Task statement
Word for word, reproduce every record in the listing below.

+++++

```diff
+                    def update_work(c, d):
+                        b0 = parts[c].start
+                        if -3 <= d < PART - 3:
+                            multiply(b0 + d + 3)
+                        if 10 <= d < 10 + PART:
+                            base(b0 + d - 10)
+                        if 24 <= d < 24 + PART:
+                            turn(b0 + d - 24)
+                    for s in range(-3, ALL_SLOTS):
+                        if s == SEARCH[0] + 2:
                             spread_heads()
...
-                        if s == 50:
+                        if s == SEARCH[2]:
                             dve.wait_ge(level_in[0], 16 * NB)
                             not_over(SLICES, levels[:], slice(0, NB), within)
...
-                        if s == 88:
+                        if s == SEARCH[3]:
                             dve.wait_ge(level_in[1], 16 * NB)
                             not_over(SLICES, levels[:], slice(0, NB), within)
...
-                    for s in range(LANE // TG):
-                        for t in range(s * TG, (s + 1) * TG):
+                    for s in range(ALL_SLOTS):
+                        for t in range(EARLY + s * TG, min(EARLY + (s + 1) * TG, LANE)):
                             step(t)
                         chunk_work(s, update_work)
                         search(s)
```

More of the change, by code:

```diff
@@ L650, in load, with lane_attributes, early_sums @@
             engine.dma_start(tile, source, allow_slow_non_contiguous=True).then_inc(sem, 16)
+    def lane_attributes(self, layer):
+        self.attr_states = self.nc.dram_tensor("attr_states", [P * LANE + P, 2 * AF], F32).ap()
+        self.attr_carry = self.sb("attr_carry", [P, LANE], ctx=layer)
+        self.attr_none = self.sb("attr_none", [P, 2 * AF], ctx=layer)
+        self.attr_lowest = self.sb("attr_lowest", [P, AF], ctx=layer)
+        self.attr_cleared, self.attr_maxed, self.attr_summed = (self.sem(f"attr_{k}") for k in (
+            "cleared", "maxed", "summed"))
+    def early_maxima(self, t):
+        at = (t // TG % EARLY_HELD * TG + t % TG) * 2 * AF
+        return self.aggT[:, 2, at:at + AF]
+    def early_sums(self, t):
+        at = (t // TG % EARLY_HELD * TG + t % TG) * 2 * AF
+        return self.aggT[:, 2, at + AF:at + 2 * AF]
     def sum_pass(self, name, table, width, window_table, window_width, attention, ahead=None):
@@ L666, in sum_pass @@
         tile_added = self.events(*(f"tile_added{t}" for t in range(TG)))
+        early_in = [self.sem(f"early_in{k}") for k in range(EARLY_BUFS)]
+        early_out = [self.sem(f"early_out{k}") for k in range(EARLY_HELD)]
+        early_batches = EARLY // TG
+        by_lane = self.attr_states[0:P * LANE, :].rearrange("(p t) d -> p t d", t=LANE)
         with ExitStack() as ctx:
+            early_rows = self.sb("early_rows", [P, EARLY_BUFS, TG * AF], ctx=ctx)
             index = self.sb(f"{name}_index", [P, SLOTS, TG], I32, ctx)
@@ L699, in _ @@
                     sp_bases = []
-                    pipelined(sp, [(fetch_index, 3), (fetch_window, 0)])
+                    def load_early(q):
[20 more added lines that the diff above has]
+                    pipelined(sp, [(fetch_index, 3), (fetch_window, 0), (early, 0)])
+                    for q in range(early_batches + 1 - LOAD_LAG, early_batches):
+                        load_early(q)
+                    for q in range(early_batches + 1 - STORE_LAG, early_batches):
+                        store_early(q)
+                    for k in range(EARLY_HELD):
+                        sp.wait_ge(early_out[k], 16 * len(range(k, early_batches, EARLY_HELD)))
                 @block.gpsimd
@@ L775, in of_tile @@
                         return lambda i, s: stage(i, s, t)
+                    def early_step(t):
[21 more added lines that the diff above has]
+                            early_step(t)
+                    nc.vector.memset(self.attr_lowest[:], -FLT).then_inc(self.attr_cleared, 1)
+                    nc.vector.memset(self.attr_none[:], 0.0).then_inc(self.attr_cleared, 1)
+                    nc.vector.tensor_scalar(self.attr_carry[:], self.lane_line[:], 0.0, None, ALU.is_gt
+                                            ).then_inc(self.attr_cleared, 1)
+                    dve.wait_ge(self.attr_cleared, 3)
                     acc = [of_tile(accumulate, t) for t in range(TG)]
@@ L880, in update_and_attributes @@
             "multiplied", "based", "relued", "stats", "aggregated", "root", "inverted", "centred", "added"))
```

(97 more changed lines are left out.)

+++++

Exercise result
```diff
+                    def update_work(c, d):
+                        b0 = parts[c].start
+                        if -3 <= d < PART - 3:
+                            multiply(b0 + d + 3)
+                        if 10 <= d < 10 + PART:
+                            base(b0 + d - 10)
+                        if 24 <= d < 24 + PART:
+                            turn(b0 + d - 24)
+                    for s in range(-3, ALL_SLOTS):
+                        if s == SEARCH[0] + 2:
                             spread_heads()
...
-                        if s == 50:
+                        if s == SEARCH[2]:
                             dve.wait_ge(level_in[0], 16 * NB)
                             not_over(SLICES, levels[:], slice(0, NB), within)
...
-                        if s == 88:
+                        if s == SEARCH[3]:
                             dve.wait_ge(level_in[1], 16 * NB)
                             not_over(SLICES, levels[:], slice(0, NB), within)
...
-                    for s in range(LANE // TG):
-                        for t in range(s * TG, (s + 1) * TG):
+                    for s in range(ALL_SLOTS):
+                        for t in range(EARLY + s * TG, min(EARLY + (s + 1) * TG, LANE)):
                             step(t)
                         chunk_work(s, update_work)
                         search(s)
```

More of the change, by code:

```diff
@@ L650, in load, with lane_attributes, early_sums @@
             engine.dma_start(tile, source, allow_slow_non_contiguous=True).then_inc(sem, 16)
+    def lane_attributes(self, layer):
+        self.attr_states = self.nc.dram_tensor("attr_states", [P * LANE + P, 2 * AF], F32).ap()
+        self.attr_carry = self.sb("attr_carry", [P, LANE], ctx=layer)
+        self.attr_none = self.sb("attr_none", [P, 2 * AF], ctx=layer)
+        self.attr_lowest = self.sb("attr_lowest", [P, AF], ctx=layer)
+        self.attr_cleared, self.attr_maxed, self.attr_summed = (self.sem(f"attr_{k}") for k in (
+            "cleared", "maxed", "summed"))
+    def early_maxima(self, t):
+        at = (t // TG % EARLY_HELD * TG + t % TG) * 2 * AF
+        return self.aggT[:, 2, at:at + AF]
+    def early_sums(self, t):
+        at = (t // TG % EARLY_HELD * TG + t % TG) * 2 * AF
+        return self.aggT[:, 2, at + AF:at + 2 * AF]
     def sum_pass(self, name, table, width, window_table, window_width, attention, ahead=None):
@@ L666, in sum_pass @@
         tile_added = self.events(*(f"tile_added{t}" for t in range(TG)))
+        early_in = [self.sem(f"early_in{k}") for k in range(EARLY_BUFS)]
+        early_out = [self.sem(f"early_out{k}") for k in range(EARLY_HELD)]
+        early_batches = EARLY // TG
+        by_lane = self.attr_states[0:P * LANE, :].rearrange("(p t) d -> p t d", t=LANE)
         with ExitStack() as ctx:
+            early_rows = self.sb("early_rows", [P, EARLY_BUFS, TG * AF], ctx=ctx)
             index = self.sb(f"{name}_index", [P, SLOTS, TG], I32, ctx)
@@ L699, in _ @@
                     sp_bases = []
-                    pipelined(sp, [(fetch_index, 3), (fetch_window, 0)])
+                    def load_early(q):
[20 more added lines that the diff above has]
+                    pipelined(sp, [(fetch_index, 3), (fetch_window, 0), (early, 0)])
+                    for q in range(early_batches + 1 - LOAD_LAG, early_batches):
+                        load_early(q)
+                    for q in range(early_batches + 1 - STORE_LAG, early_batches):
+                        store_early(q)
+                    for k in range(EARLY_HELD):
+                        sp.wait_ge(early_out[k], 16 * len(range(k, early_batches, EARLY_HELD)))
                 @block.gpsimd
@@ L775, in of_tile @@
                         return lambda i, s: stage(i, s, t)
+                    def early_step(t):
[21 more added lines that the diff above has]
+                            early_step(t)
+                    nc.vector.memset(self.attr_lowest[:], -FLT).then_inc(self.attr_cleared, 1)
+                    nc.vector.memset(self.attr_none[:], 0.0).then_inc(self.attr_cleared, 1)
+                    nc.vector.tensor_scalar(self.attr_carry[:], self.lane_line[:], 0.0, None, ALU.is_gt
+                                            ).then_inc(self.attr_cleared, 1)
+                    dve.wait_ge(self.attr_cleared, 3)
                     acc = [of_tile(accumulate, t) for t in range(TG)]
@@ L880, in update_and_attributes @@
             "multiplied", "based", "relued", "stats", "aggregated", "root", "inverted", "centred", "added"))
```

(97 more changed lines are left out.)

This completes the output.